The THT, by it's nature is big. Very big! Everyone seems to be happy with the 24w x 36t x 36d model which allows for a 15" subwoofer. You can also get this one thru the doorway.
But it's still huge!Now to order the plans.
This is the plan I ordered for 15.00. Maybe he'll make a paypal clickable link to simplify this someday..

http://www.billfitzmaurice.com/THT.html
Order Parts w/Parts Express Part Numbers
1 260-309 Gold Recessed 5-Way Banana Speaker Terminal Rectangle $4.87
1 295-190 Dayton DVC385-88 15" DVC Series Subwoofer $149.76
1 260-776 Cast Frame #10-32 Speaker Mounting Kit $3.39
1 260-542 Speaker Gasketing Tape 1/8" x 1/2" x 50 ft. Roll $6.48
1 260-283 Round Speaker Terminal 2-7/8" Gold Binding Post $4.98
As you can see, I've not made up my mind on the Round or square Speaker terminals.
Screws or Brads:
Screws - If you use a cheaper plywood such as Arauco (More prone to warpage, you may want to use screws. Especially if you do not have several large clamps. This may limit you to a painted type of finish.

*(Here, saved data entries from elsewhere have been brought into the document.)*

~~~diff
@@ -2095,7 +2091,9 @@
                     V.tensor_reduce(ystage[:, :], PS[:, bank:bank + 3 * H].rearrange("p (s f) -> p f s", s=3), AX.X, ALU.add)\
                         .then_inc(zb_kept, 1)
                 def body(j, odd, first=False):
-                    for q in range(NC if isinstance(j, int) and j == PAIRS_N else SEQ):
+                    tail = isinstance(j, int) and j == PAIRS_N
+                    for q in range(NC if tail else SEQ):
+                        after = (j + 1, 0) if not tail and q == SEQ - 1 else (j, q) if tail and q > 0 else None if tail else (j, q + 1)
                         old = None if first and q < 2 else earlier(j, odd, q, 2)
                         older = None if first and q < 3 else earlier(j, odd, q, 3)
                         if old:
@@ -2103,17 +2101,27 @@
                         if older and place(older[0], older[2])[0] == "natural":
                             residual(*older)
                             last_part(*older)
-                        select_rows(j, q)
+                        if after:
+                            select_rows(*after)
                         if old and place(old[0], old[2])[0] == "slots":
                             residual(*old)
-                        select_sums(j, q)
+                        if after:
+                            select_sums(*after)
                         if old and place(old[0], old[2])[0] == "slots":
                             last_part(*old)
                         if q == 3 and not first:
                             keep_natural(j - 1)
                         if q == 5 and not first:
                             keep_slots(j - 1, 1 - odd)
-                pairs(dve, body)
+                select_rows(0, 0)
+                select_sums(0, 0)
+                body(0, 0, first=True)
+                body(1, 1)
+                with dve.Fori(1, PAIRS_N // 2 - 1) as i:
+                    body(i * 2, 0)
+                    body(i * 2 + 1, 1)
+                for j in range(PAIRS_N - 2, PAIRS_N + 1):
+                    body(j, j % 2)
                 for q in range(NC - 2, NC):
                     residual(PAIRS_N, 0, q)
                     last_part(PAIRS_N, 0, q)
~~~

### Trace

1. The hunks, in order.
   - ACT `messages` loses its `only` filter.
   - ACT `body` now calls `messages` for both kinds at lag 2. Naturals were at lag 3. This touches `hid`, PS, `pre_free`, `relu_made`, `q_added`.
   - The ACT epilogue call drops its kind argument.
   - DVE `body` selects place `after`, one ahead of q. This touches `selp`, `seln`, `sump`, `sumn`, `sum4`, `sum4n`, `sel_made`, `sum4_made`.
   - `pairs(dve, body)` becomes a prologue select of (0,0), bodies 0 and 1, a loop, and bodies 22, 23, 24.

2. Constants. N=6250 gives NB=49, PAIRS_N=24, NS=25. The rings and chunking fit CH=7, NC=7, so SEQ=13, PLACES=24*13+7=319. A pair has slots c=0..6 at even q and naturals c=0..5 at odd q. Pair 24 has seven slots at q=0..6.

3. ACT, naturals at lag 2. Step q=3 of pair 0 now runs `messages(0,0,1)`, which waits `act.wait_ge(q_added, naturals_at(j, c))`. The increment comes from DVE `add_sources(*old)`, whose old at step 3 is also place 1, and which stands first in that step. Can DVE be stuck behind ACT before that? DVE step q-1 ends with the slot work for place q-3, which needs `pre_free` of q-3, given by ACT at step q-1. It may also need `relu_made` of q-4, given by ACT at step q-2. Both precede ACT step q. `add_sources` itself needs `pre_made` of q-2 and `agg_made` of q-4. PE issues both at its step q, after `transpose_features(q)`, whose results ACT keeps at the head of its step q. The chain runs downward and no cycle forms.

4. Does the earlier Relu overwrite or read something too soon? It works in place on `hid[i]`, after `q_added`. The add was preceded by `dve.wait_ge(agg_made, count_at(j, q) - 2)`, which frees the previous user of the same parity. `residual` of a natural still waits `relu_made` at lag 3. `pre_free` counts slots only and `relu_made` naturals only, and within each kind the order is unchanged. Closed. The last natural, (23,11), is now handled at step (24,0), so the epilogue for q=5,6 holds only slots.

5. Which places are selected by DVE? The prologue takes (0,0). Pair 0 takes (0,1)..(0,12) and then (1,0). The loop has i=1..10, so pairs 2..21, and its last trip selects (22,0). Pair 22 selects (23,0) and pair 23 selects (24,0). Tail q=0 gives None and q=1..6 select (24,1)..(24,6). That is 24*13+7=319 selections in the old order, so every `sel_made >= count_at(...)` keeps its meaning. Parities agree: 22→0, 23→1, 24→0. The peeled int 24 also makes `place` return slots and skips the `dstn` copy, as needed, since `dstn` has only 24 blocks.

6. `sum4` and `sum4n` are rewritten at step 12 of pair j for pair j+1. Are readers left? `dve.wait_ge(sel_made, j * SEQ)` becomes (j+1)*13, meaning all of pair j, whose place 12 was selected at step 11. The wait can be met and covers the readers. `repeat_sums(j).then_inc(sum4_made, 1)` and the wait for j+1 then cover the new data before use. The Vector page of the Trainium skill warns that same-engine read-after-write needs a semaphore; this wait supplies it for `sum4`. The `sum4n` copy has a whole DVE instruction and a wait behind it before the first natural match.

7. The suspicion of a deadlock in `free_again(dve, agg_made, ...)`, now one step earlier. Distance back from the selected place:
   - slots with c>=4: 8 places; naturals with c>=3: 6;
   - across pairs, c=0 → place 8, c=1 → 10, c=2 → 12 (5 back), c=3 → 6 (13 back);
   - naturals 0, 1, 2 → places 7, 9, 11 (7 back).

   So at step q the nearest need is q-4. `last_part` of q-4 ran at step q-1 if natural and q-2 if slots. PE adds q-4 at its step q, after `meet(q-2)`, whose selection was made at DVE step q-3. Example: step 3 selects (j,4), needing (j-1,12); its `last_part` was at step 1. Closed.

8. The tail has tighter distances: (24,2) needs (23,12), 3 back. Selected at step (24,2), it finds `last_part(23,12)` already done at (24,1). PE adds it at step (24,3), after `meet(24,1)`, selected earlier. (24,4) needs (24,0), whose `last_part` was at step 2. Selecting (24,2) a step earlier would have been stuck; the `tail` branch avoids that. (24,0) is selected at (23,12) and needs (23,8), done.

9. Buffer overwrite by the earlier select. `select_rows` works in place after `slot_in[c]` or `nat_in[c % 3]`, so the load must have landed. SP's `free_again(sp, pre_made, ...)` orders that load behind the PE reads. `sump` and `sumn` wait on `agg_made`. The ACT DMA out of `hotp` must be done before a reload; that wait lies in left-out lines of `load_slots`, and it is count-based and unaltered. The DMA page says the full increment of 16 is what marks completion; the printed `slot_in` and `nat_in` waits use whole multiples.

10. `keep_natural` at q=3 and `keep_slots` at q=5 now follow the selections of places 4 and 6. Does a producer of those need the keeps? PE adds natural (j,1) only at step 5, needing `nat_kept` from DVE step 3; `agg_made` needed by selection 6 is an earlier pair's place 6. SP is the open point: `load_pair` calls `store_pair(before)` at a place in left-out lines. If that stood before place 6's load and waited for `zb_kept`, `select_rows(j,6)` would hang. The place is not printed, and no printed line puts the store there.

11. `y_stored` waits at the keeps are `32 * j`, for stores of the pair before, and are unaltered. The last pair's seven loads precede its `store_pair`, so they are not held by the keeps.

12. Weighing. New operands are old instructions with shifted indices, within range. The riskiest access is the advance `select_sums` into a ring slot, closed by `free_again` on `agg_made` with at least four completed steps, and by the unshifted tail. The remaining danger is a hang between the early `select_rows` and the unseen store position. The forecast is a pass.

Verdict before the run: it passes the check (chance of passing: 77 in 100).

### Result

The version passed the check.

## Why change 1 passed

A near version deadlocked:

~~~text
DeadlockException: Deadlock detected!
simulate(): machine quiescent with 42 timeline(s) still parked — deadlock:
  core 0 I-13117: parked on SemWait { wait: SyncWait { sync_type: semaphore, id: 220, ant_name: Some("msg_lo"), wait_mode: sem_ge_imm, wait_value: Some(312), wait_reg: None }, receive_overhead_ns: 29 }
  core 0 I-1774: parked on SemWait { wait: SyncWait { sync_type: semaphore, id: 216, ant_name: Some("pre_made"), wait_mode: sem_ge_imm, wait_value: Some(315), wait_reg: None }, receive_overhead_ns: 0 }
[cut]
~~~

Brads - Nice for a stained finished look. If you have lot's of clamps and good straight plywood, brads will speed up the build.
Clamps
2 - hand-held
2 - 36"
Lock and a flat washers for the 10/32 bolts.

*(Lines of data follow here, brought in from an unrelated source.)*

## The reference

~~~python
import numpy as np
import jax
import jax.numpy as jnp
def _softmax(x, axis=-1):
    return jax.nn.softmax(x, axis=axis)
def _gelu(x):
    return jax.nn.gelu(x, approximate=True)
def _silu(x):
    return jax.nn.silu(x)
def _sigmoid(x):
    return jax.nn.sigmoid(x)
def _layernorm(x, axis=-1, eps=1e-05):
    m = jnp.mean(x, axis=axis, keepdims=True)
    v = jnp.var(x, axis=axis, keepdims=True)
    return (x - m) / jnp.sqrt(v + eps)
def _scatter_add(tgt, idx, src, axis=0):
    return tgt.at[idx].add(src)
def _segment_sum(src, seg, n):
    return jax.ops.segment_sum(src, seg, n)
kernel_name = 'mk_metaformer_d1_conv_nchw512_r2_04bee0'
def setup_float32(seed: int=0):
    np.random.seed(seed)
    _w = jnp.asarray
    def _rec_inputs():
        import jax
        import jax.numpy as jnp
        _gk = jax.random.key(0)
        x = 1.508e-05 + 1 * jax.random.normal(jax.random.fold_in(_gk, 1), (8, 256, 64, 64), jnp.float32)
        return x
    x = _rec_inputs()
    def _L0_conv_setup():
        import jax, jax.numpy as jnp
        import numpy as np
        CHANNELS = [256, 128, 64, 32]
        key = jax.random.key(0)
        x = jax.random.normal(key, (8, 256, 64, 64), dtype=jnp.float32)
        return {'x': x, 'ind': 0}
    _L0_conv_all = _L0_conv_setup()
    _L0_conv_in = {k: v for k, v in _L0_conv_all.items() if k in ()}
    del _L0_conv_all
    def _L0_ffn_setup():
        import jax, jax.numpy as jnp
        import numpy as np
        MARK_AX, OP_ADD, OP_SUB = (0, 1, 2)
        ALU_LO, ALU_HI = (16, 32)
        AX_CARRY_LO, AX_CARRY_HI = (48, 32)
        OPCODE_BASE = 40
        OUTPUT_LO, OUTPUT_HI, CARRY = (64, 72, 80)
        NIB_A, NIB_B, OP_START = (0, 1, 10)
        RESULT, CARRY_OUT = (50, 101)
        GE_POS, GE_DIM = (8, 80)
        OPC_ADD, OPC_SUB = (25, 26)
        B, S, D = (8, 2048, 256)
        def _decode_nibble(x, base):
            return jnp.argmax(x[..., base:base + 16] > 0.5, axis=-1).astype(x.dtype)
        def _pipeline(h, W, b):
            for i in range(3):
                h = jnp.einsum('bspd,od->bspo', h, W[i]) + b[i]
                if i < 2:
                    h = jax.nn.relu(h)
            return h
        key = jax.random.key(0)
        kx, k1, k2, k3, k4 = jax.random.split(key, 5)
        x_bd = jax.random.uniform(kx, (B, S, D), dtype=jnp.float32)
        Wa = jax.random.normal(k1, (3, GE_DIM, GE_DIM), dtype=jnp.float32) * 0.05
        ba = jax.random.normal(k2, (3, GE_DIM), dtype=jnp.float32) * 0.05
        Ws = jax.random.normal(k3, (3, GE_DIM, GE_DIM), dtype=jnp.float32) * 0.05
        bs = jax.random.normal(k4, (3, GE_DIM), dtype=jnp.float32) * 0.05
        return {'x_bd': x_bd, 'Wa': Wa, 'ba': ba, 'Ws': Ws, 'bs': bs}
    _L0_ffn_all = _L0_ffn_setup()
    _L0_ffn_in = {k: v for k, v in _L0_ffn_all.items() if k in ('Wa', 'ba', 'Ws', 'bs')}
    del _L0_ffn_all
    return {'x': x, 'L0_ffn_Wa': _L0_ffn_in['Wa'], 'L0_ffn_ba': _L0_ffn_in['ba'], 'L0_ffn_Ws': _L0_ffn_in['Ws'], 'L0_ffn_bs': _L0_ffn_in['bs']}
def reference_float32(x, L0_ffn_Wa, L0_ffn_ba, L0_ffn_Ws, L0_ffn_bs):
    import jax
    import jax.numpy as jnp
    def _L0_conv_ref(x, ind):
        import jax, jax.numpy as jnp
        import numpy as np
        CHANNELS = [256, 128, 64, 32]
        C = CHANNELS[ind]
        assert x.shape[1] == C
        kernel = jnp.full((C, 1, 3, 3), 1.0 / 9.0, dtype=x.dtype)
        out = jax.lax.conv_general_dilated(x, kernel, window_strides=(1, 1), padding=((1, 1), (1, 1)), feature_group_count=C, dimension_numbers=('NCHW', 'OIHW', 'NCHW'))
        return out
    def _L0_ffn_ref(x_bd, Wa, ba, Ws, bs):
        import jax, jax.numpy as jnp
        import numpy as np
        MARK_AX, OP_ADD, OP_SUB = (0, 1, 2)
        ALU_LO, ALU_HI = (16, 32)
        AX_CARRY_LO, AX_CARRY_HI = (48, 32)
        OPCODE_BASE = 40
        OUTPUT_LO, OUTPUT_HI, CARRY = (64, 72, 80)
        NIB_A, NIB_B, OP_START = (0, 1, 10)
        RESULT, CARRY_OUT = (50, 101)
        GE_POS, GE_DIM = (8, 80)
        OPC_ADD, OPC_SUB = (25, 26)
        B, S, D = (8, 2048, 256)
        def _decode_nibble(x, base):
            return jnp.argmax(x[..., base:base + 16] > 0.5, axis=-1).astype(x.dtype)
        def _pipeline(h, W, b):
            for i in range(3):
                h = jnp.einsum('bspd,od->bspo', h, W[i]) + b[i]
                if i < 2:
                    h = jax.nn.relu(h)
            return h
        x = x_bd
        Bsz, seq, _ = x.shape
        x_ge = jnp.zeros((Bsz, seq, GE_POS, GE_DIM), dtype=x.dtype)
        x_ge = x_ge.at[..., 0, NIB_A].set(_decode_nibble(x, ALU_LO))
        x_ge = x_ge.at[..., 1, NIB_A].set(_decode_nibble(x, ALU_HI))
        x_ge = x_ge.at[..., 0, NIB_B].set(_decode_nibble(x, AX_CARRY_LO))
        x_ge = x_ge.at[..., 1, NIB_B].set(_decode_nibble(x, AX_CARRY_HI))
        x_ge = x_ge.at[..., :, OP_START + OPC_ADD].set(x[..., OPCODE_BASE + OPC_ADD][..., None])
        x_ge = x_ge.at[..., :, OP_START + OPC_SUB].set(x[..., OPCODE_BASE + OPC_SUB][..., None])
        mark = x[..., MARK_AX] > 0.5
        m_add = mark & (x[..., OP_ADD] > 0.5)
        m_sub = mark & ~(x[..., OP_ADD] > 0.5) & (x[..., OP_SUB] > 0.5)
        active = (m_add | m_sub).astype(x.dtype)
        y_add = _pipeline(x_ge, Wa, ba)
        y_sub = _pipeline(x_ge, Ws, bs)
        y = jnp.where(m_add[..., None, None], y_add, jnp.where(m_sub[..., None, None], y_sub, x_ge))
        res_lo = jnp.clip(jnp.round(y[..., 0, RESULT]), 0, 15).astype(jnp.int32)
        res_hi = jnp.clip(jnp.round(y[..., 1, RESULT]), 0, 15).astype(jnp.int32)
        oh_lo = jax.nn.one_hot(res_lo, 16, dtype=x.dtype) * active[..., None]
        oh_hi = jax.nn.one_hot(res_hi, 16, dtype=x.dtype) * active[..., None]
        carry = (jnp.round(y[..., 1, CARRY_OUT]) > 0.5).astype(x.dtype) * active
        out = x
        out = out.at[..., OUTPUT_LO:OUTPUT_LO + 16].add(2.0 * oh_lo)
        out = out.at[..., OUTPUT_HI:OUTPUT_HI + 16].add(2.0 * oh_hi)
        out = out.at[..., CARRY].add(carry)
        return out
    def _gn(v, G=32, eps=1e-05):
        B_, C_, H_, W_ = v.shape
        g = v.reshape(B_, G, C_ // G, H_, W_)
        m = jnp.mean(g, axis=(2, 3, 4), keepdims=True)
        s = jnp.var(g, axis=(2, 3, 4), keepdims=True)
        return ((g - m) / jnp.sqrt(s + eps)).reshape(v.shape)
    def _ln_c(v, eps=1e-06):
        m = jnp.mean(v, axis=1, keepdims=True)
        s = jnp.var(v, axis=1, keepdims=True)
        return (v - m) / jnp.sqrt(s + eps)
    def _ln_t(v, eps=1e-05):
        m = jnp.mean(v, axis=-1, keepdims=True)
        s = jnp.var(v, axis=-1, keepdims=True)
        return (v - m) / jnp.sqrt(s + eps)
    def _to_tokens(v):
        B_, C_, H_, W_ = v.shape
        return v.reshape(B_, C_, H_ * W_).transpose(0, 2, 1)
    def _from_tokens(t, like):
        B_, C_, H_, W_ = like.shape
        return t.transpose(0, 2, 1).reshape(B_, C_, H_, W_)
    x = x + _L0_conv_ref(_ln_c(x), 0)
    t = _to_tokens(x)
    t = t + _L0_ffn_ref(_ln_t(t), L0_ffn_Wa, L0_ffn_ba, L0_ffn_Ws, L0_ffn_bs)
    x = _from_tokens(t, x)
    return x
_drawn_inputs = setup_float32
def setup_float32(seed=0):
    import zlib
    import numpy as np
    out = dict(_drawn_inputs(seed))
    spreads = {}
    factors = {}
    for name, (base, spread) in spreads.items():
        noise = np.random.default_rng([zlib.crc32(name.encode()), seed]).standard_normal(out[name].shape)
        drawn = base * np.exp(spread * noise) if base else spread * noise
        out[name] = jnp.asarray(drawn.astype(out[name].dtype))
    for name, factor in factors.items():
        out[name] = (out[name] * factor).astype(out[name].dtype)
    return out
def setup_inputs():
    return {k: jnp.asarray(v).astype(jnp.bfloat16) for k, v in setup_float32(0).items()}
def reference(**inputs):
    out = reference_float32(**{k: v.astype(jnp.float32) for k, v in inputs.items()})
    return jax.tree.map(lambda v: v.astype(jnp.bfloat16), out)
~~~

An AMP - I'm going with a rack mount so I will be able to drive more than one subwoofer off of it and can simply run speaker wires only to it rather than a subwoofer cable. It's also suggested ground-loop hum may not be an issue this way.. I chose the EP4000 Europower 349.00 (I had first thought this mean non-US style of power plug.
3 Sheet's of 1/2 Plywood 5-Ply
Note: Have been warned against 5-ply birch that has 3 ply's, then a thin veneer ply on both sides. Better to use 5 equal size ply's. Stay away from AC Fir or BC Yellow Pine because of warpage.
NOTE: You can check the big box stores stock online.
15/32" 4X8 ARAUCO PLYWOOD ACX from lowes is cheap at 24.00, but does have a bit of a warpage issue. You may have to sort thru a few sheets.
5 tubes PL Primium adhesive from HomeDepot
Gloves (PL Primium is hard to get off of you and/or anything else.
1 1/4 and 1" drywall screws. (I have a brad nailer, but am scared of sqeaks using any sort of nail)
A plywood blade for the saw.
Tips from other threads
Air tight is a MUST!
Use 10/32 screws on the woofer to give yourself some play.
Do NOT wipe smooth PL Premium on exposed surfaces. Let it dry, then chip it off with a wood chisel. (It does NOT sand off well)
We may need to use hot glue or something on the subwoofer gasket
Use something like 5 minute epoxy on the t-nuts. Gorrilla glue may not hold!
WAF
Be aware of the "wife approval factor". For me, this is not an issue. I'd shown her one the other day where the guy knocked a hole in the wall. This morning, she had a yard stick on and was messing measuring around with it. Turned to me and asked, "Which wall were you knocking out?" Umm, I'm not knocking out a wall honey..
Notes to write on the pages of the plans:
Page 10 - Panel 4 install - Be aware panel 2 goes to the line, but panel 3 is flush with the cutout so panel 4 will underlap panel 2 and overlap panel 3. LOOK AT THE PICTURE!
The reflectors (corner braces) are differant sizes for a reason. I overlooked this and made them all the same size.. An example of a quick assumption on my part and a lesson learned.
Breaking in the SUB:
You do not HAVE to break in the driver (speaker). But many believe you should and you can do that while building the THT.
You can use a volt meter and touch the wires where they connect to the sub. Your looking for less than 10 volts at 20hz. Run that way for 24 hours. You can download test tones to play at the 20hz.
You should see movement of about 3/8" during this period.
I will edit this later as I come up with more stuff.